December Battlescroll Review: Seraphon

About This Series

With the release of the latest Battlescroll, Games Workshop have once again adjusted points across multiple factions in an effort to keep Age of Sigmar balanced and competitive. As always, these changes have sparked plenty of discussion, with more than a little debate.

This article is part of a wider Woehammer series examining those points changes through a data-led view. Each faction is analysed using real tournament results to assess whether Games Workshop’s adjustments align with how armies and warscrolls are actually performing on the table.

Our full thoughts on methodology and where it differs to Games Workshop are explained after our faction analysis.

Seraphon Analysis

Win Rate: 46% (Rank: 19th)
Average Elo: 429.7 (Rank: 19th)
Popularity: 652 Games (Rank: 9th)

Seraphon finish this battlescroll at 46%, placing them just inside the healthy band.

With above average popularity and the player skill base being lower in Elo than most other factions, the problem, could partly be the skill level of the population where novice players drag down the results of experienced ones.

However, any regular readers of our top 3 will note that Seraphon rarely feature.

Is this a faction being dragged down by inexperience? Or it is simply underperforming?


Unlike some other sub-50% factions, Seraphon do not suffer from a ‘single competitive list’ problem. Instead, they suffer from the opposite.

Looking at warscroll usage, aside from Aggradon Lancers, Seraphon are widely played across their warscrolls. Most core pieces see table time. On paper, this is exactly what we want to see from a healthy faction.

The problem is that this variety does not translate into results. The majority of commonly used warscrolls are between 44–49%, with very few units pushing above that range. Even traditional anchors such as Lord Kroak, Slann Starmaster, Kroxigor, and Hunters of Huanchi sit below 50% win rate when included.

The points changes here are reasonable and time will tell whether they are enough to see Seraphon climb back towards the middle of ideal range.

How Games Workshop Use Their Data

Games Workshop have previously stated that their balance decisions are informed by results from the last 60 days of events, primarily drawn from Best Coast Pairings. This dataset includes both one and two day events.

This approach gives GW a very broad view of the game, capturing everything from highly competitive play to more casual, experimental lists. From an accessibility and participation standpoint this does makes sense.

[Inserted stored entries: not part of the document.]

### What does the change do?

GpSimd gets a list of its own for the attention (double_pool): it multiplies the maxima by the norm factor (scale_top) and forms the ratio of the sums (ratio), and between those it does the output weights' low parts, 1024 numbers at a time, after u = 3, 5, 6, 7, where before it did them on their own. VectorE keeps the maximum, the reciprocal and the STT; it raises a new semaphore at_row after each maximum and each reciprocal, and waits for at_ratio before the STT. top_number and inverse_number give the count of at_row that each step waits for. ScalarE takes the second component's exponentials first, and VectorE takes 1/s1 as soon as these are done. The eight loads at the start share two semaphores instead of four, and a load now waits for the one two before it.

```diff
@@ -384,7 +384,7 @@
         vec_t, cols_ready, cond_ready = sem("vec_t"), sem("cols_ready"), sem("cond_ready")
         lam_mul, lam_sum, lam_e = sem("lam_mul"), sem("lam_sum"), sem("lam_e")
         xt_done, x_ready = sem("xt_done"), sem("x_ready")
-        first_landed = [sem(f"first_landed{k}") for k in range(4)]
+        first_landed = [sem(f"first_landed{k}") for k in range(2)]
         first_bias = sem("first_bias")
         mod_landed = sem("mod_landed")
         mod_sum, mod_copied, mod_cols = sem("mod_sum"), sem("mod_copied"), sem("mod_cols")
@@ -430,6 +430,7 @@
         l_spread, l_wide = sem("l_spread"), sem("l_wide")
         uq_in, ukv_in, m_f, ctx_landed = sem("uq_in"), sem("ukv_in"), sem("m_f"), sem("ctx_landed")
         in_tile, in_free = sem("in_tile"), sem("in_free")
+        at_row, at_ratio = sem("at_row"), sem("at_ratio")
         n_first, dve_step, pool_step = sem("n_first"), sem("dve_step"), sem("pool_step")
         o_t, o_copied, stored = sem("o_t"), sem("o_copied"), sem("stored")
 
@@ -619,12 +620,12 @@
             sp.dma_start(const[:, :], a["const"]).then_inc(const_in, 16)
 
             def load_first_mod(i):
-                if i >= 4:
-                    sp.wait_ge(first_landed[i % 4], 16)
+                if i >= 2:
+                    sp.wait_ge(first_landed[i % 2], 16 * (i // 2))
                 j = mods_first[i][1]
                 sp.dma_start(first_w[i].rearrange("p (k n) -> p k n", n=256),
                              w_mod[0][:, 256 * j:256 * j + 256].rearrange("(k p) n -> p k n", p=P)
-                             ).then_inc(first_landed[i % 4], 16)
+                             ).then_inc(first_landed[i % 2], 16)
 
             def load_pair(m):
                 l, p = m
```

It reflects how the majority of players experience the game.

How Woehammer Uses Its Data

For this series, Woehammer takes a narrower approach.

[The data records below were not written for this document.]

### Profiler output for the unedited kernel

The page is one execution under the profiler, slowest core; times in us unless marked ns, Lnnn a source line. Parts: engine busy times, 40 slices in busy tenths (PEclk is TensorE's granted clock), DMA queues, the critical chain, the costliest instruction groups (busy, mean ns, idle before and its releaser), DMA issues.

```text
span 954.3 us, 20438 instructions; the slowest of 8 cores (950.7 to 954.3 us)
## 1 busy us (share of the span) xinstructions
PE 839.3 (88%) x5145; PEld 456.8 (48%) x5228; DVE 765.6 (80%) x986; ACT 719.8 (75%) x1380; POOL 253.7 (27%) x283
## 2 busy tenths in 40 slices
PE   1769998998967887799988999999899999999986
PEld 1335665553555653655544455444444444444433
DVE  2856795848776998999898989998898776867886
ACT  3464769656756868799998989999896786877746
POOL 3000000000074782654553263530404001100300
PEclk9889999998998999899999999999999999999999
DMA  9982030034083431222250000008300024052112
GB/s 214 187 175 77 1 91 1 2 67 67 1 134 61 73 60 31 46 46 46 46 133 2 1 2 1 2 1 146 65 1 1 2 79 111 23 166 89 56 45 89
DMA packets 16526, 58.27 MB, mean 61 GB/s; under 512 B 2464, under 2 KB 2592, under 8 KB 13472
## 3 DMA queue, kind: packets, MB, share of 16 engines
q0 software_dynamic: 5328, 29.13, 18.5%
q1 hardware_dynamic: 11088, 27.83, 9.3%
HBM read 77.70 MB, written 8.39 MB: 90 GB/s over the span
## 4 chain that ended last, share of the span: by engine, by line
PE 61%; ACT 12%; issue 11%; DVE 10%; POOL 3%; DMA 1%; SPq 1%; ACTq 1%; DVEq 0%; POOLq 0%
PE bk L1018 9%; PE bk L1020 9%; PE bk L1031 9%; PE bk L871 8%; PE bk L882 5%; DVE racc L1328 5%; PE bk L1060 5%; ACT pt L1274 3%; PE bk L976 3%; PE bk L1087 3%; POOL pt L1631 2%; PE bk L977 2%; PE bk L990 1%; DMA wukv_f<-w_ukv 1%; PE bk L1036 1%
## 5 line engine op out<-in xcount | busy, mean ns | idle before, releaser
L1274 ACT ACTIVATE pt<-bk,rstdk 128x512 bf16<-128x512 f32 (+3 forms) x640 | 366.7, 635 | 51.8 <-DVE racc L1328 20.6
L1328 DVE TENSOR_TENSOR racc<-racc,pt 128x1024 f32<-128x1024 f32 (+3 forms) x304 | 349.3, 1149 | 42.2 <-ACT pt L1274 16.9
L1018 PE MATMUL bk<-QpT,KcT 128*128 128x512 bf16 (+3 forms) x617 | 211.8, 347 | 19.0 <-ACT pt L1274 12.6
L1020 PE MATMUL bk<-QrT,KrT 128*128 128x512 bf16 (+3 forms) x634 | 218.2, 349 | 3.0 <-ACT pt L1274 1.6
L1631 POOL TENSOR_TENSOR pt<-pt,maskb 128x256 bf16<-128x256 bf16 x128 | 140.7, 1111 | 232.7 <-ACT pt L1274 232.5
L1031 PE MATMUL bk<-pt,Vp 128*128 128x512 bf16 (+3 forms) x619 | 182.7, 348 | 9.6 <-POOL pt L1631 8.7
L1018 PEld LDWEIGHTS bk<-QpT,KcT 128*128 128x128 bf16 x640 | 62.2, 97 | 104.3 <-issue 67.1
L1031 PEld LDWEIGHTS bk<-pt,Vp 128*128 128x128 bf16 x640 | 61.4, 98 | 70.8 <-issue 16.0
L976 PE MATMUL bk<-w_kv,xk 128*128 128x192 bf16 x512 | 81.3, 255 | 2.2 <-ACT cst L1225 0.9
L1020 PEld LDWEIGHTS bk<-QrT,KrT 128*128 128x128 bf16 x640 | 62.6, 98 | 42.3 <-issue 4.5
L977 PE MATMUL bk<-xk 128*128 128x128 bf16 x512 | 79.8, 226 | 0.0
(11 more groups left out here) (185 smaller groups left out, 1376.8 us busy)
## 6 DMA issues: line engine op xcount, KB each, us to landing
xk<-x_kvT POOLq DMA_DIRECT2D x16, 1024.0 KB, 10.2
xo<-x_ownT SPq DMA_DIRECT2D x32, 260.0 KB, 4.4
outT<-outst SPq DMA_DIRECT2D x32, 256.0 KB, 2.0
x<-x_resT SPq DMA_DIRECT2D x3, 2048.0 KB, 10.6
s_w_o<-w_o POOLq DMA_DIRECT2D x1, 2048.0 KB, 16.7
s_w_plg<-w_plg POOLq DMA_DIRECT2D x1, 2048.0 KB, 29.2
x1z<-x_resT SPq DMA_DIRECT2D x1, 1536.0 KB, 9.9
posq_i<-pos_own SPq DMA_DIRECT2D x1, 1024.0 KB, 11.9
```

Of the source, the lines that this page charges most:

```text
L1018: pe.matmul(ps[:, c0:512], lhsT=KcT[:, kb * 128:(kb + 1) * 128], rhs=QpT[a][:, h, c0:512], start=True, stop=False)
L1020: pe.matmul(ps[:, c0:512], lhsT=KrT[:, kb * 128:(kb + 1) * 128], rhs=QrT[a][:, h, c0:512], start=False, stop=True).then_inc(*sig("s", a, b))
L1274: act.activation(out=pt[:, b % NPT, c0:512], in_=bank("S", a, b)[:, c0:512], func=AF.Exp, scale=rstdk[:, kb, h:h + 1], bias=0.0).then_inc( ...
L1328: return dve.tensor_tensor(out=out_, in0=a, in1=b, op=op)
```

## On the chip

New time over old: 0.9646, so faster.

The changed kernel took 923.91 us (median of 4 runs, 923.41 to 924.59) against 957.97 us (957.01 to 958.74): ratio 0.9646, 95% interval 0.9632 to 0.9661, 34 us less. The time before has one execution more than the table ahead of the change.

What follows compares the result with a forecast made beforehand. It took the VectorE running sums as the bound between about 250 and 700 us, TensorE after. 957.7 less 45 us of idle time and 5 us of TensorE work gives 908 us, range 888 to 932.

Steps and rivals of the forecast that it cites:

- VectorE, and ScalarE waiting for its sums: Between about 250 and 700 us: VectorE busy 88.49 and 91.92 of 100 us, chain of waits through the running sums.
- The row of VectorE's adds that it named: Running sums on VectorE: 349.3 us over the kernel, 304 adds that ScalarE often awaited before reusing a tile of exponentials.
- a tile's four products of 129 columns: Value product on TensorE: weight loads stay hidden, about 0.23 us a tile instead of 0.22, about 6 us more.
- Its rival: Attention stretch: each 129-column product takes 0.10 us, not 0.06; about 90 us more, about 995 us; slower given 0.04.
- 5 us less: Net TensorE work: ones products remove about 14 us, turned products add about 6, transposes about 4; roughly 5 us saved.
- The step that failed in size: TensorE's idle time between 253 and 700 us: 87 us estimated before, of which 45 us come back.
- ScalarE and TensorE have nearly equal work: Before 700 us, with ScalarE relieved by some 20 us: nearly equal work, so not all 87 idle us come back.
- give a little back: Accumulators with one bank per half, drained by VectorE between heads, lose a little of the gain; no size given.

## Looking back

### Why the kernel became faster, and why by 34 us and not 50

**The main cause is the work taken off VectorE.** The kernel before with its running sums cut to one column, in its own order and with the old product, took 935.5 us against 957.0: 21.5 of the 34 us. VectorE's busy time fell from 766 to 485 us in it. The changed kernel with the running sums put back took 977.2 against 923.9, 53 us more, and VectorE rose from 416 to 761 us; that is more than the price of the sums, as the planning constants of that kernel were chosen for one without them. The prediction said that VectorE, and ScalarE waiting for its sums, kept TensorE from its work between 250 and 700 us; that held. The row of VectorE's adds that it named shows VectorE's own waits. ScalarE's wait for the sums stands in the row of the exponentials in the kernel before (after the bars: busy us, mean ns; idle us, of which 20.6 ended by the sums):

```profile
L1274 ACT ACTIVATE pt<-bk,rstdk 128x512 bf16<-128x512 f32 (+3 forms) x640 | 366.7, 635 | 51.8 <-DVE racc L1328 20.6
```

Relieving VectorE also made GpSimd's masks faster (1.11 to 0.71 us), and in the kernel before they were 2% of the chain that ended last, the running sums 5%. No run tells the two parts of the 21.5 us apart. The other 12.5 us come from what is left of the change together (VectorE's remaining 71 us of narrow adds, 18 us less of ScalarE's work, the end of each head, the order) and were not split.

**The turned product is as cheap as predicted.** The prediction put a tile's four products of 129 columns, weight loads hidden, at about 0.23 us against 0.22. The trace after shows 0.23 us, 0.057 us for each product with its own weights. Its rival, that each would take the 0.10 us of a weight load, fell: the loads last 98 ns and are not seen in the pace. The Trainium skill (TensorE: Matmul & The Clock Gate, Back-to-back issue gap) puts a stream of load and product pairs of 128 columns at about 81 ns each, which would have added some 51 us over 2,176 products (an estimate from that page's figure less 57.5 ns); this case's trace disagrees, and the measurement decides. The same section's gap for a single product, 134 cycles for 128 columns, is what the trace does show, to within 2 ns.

Our analysis is based exclusively on two-day events (typically five-round tournaments), drawn from multiple platforms, including:

  • Best Coast Pairings
  • Milarki
  • Ecksen
  • Mini Head Quarters
  • Longshanks
  • Tabletop Herald
  • Championshub.app

These events are competitions where lists are refined, and player skill is more consistent across the field.

Why Focus on GT Data?

One day events and casual tournaments introduce significant variance when used for balance decisions:

  • Fewer rounds mean higher randomness
  • Greater spread in player skill
  • More thematic or experimental lists
  • Less pressure to optimise for the meta

Two-day events, by contrast, are where balance issues reliably surface. Strong warscrolls and strong combinations tend to rise quickly, while weaker options are filtered. If a unit or build is genuinely pushing an army beyond a healthy win rate, it will almost always show up here first.

For that reason, Woehammer prioritises signal over volume. The dataset is smaller, but the conclusions are clearer.

How to Read These Articles

Each faction articles follows the same structure:

  • Overall faction performance (win rate, average Elo, Popularity)
  • Warscroll performance when included vs excluded
  • A review of the points changes and whether they’re supported by our data
  • Pointing out any changes that appear questionable or which we think may be missing.

Throughout the series, we use a 45–55% win-rate band as a reference point for healthy balance. Units or factions consistently operating outside this range are flagged as potential problems in either direction.

Final Note

This analysis isn’t intended to dismiss the value of casual play. Instead, it offers a view on how the game may behave being pushed in its competitive format.

Games Workshop looks wide, aiming to satisfy all players in the hobby, whether thats with pick-up games, or at competitive events.

Woehammer looks deeper at the competitive side, believing that balance for casual play can fall from balancing the game for competitive play.